The Clergyman's Wife
A Pride and Prejudice Novel
by Molly Greeley
-Historical, Romance, Jane Austen related | Goodreads
Release date: December 3, 2019
Charlotte Collins, nee Lucas, is the respectable wife of Hunsford’s vicar, and sees to her duties by rote: keeping house, caring for their adorable daughter, visiting parishioners, and patiently tolerating the lectures of her awkward husband and his condescending patroness, Lady Catherine de Bourgh. Intelligent, pragmatic, and anxious to escape the shame of spinsterhood, Charlotte chose this life, an inevitable one so socially acceptable that its quietness threatens to overwhelm her. Then she makes the acquaintance of Mr. Travis, a local farmer and tenant of Lady Catherine..

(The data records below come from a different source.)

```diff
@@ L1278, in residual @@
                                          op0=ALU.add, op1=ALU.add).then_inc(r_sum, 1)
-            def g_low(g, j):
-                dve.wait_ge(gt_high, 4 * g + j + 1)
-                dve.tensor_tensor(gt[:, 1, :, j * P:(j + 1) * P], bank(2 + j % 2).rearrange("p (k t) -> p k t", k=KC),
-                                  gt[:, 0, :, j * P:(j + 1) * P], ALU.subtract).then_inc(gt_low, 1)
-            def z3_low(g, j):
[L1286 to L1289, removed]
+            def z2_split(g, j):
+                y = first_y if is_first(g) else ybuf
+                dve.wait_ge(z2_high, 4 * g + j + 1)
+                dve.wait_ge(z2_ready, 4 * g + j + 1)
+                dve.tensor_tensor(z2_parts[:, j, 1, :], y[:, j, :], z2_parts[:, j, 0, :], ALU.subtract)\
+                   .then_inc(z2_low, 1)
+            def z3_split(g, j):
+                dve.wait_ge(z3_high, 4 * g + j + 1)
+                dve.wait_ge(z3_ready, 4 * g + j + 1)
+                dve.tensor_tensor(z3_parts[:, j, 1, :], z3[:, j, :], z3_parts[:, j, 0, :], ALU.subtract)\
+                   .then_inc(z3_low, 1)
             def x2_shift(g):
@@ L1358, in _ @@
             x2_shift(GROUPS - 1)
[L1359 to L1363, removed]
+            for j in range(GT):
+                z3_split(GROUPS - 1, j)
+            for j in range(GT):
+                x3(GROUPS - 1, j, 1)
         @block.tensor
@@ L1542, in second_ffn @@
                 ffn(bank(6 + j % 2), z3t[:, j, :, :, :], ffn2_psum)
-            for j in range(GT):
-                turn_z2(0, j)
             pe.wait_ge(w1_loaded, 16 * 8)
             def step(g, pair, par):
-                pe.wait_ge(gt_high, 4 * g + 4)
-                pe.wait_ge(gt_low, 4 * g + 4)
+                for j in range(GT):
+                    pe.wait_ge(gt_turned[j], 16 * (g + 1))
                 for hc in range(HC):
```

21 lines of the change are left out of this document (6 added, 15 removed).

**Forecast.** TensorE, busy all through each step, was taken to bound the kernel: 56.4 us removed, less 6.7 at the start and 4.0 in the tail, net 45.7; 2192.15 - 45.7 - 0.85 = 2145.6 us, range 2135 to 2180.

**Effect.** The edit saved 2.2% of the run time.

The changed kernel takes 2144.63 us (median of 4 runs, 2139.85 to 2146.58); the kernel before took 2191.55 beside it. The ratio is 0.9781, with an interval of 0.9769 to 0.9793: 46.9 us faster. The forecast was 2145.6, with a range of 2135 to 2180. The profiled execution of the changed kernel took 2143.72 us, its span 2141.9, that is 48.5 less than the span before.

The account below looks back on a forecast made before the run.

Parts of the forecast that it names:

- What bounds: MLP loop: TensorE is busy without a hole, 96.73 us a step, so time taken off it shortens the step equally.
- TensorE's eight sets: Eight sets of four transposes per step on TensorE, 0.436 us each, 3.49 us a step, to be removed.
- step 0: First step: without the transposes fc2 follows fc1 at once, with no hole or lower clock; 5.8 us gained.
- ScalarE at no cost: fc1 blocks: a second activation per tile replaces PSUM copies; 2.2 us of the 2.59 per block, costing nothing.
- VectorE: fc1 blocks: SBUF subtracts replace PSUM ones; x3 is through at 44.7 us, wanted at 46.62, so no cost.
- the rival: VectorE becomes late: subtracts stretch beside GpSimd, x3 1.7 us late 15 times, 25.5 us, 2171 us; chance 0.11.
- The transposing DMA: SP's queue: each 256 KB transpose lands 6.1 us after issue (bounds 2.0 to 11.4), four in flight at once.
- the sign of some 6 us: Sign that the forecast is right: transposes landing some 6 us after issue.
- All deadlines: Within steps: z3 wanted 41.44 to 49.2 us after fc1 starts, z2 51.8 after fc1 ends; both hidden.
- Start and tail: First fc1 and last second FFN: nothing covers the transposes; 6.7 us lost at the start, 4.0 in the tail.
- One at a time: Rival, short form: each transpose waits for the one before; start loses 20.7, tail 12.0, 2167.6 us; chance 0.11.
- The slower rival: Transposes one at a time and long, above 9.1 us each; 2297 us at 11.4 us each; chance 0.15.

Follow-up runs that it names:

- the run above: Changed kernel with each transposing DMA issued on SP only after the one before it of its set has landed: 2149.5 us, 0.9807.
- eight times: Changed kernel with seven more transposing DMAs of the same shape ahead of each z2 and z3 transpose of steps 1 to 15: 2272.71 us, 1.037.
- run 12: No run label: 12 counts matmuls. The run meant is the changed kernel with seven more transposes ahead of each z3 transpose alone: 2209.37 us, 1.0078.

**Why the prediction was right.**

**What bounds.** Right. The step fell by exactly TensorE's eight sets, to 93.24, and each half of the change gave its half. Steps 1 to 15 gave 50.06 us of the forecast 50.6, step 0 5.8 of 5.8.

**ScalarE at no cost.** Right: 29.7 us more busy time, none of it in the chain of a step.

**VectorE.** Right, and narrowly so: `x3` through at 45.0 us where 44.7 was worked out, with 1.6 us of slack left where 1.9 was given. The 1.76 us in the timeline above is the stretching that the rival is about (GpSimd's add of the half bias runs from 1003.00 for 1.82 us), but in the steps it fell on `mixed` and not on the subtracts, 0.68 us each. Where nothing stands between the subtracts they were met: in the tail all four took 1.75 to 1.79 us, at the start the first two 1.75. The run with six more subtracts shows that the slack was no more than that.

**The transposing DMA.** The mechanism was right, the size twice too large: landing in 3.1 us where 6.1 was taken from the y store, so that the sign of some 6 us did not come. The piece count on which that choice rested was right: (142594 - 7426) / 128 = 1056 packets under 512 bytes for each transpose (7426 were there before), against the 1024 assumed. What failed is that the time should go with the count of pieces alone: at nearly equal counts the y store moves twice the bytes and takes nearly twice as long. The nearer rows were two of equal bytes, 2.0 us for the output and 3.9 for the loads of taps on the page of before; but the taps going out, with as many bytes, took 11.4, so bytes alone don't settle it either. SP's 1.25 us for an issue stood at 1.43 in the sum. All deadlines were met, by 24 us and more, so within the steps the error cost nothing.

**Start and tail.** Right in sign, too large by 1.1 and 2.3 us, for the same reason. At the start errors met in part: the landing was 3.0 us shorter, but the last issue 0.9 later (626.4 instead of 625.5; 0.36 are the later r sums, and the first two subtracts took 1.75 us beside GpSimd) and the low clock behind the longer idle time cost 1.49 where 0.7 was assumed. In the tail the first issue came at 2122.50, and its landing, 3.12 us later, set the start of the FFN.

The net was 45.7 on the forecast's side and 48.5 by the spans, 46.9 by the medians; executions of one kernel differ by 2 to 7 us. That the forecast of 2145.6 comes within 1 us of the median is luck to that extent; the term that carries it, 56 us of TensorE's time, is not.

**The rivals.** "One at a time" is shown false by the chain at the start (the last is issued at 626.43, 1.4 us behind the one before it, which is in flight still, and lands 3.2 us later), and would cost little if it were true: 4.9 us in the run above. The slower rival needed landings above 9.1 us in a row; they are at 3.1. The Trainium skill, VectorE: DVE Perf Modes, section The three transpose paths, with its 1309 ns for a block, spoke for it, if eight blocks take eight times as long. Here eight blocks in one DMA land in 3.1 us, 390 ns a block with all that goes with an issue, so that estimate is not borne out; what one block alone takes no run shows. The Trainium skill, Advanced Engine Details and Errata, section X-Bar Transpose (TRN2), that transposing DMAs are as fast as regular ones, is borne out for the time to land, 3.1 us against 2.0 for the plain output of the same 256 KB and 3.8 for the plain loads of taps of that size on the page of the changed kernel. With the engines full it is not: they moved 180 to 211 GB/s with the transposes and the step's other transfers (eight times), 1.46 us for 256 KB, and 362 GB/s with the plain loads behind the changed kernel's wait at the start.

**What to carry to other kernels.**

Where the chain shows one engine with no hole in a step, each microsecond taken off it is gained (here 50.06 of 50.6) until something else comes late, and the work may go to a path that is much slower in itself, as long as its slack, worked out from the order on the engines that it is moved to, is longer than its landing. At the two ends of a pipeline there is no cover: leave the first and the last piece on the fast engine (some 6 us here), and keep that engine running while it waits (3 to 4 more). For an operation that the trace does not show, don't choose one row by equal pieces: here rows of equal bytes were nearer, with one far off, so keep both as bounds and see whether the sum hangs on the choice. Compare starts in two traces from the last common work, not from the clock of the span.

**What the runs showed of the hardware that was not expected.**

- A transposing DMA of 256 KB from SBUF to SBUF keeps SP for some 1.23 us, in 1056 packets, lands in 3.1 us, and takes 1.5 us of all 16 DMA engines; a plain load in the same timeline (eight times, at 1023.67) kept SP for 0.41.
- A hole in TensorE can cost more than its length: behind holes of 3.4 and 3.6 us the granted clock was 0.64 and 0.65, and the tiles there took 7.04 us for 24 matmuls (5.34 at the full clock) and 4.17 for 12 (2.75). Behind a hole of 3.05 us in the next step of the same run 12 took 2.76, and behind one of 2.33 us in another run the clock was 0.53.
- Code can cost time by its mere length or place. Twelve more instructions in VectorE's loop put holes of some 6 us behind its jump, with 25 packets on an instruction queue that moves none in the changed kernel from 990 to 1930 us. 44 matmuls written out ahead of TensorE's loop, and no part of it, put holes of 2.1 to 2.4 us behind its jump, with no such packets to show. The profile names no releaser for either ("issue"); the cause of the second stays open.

In Mr. Travis’ company, Charlotte feels appreciated, heard, and seen. For the first time in her life, Charlotte begins to understand emotional intimacy and its effect on the heart—and how breakable that heart can be. With her sensible nature confronted, and her own future about to take a turn, Charlotte must now question the role of love and passion in a woman’s life, and whether they truly matter for a clergyman’s wife.
Excerpt:
Prologue
Autumn
Mr. Collins walks like a man who has never become comfortable with his height: his shoulders hunched, his neck thrust forward. His legs cross great stretches of ground with a single stride. I see him as I pass the bedroom window, and for a moment I am arrested, my lungs squeezing painfully under my ribs, the pads of my fingers pressed against the cool glass. The next moment, I am moving down the stairs, holding my hem above my ankles. When I push open the front door and step out into the lane, I raise my eyes and find Mr. Collins only a few feet distant.
Mr. Collins sees me and lifts his hat. His brow is damp with the exertion of walking and his expression is one of mingled anticipation and wariness. Seeing it, the tightness in my chest dissipates. Later, when I have time to reflect, I will perhaps wonder how it is possible to simultaneously want something so much and so little, but in the moment before Mr. Collins speaks, as I step toward him through the fallen leaves, I am awash in calm.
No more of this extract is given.